Extending Mean-Field Variational Inference via Entropic Regularization: Theory and Computation
This work addresses the challenge of dependency recovery in variational inference for statisticians and machine learning practitioners, offering an incremental improvement over existing mean-field methods.
The paper tackles the problem of approximate inference in high-dimensional Bayesian models by proposing a novel variational inference method that extends mean-field via entropic regularization, showing it recovers posterior dependencies and offers computational efficiency with polynomial-time guarantees, demonstrated through improved performance on simulated and real data.

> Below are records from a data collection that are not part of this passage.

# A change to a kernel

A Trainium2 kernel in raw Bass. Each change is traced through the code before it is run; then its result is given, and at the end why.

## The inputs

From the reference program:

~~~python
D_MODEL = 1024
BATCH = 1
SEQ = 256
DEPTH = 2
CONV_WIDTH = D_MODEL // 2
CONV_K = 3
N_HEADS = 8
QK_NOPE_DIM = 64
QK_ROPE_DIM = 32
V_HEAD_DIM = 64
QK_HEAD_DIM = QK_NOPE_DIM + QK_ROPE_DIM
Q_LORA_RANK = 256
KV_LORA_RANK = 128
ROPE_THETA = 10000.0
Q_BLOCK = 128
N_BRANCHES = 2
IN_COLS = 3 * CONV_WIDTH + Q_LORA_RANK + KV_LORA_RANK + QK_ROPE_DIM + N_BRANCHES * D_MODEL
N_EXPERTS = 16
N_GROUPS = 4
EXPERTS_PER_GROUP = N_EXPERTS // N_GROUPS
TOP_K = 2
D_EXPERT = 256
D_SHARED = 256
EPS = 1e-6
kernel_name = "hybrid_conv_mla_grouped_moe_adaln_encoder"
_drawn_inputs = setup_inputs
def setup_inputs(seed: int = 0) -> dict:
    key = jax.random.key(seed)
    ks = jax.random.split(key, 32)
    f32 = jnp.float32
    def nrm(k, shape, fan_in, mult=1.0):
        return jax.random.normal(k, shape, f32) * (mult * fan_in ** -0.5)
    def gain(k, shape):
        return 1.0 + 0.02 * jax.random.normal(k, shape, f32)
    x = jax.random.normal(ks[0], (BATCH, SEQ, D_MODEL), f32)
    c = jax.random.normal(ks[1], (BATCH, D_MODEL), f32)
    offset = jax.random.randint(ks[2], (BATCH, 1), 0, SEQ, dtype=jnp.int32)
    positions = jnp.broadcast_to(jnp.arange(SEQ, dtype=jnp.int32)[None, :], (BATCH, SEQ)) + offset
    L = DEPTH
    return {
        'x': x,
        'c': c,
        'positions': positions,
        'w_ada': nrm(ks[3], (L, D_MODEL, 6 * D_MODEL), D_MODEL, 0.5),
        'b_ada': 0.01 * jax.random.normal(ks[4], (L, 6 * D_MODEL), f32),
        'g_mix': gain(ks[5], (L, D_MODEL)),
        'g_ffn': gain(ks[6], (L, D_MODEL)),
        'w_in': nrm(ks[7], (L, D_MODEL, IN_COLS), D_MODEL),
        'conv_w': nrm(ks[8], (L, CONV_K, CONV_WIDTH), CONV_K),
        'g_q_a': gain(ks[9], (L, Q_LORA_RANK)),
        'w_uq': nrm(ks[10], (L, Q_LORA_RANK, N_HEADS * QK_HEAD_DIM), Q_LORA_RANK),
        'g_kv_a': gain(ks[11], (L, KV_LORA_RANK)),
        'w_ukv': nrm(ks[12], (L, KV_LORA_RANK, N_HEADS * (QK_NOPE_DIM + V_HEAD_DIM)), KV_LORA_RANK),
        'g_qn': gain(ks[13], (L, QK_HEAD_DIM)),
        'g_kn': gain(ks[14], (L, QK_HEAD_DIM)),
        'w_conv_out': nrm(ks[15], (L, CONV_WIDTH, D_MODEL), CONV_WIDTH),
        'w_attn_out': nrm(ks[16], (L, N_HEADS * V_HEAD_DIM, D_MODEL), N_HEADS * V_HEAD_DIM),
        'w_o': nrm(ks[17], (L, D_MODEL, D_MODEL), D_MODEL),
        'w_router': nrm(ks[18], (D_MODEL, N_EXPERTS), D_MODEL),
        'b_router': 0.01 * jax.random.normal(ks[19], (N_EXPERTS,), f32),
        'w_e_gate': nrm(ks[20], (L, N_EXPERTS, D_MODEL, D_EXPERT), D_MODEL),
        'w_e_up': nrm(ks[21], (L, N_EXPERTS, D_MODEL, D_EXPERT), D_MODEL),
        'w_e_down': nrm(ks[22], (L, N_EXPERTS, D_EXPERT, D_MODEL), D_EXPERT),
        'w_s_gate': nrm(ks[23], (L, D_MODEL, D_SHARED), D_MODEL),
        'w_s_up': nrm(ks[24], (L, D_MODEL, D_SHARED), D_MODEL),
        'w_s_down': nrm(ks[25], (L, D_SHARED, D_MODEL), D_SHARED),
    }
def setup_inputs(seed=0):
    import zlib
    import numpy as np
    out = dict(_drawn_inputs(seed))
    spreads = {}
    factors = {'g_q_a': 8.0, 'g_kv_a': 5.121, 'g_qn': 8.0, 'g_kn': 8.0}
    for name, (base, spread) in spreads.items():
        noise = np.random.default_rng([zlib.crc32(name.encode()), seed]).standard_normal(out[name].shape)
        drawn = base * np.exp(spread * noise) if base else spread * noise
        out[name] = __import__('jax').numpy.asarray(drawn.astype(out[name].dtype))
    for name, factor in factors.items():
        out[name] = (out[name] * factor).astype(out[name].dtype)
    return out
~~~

Variational inference (VI) has emerged as a popular method for approximate inference for high-dimensional Bayesian models. In this paper, we propose a novel VI method that extends the naive mean field via entropic regularization, referred to as $Ξ$-variational inference ($Ξ$-VI). $Ξ$-VI has a close connection to the entropic optimal transport problem and benefits from the computationally efficient Sinkhorn algorithm. We show that $Ξ$-variational posteriors effectively recover the true posterior dependency, where the dependence is downweighted by the regularization parameter. We analyze the role of dimensionality of the parameter space on the accuracy of $Ξ$-variational approximation and how it affects computational considerations, providing a rough characterization of the statistical-computational trade-off in $Ξ$-VI. We also investigate the frequentist properties of $Ξ$-VI and establish results on consistency, asymptotic normality, high-dimensional asymptotics, and algorithmic stability. We provide sufficient criteria for achieving polynomial-time approximate inference using the method. Finally, we demonstrate the practical advantage of $Ξ$-VI over mean-field variational inference on simulated and real data.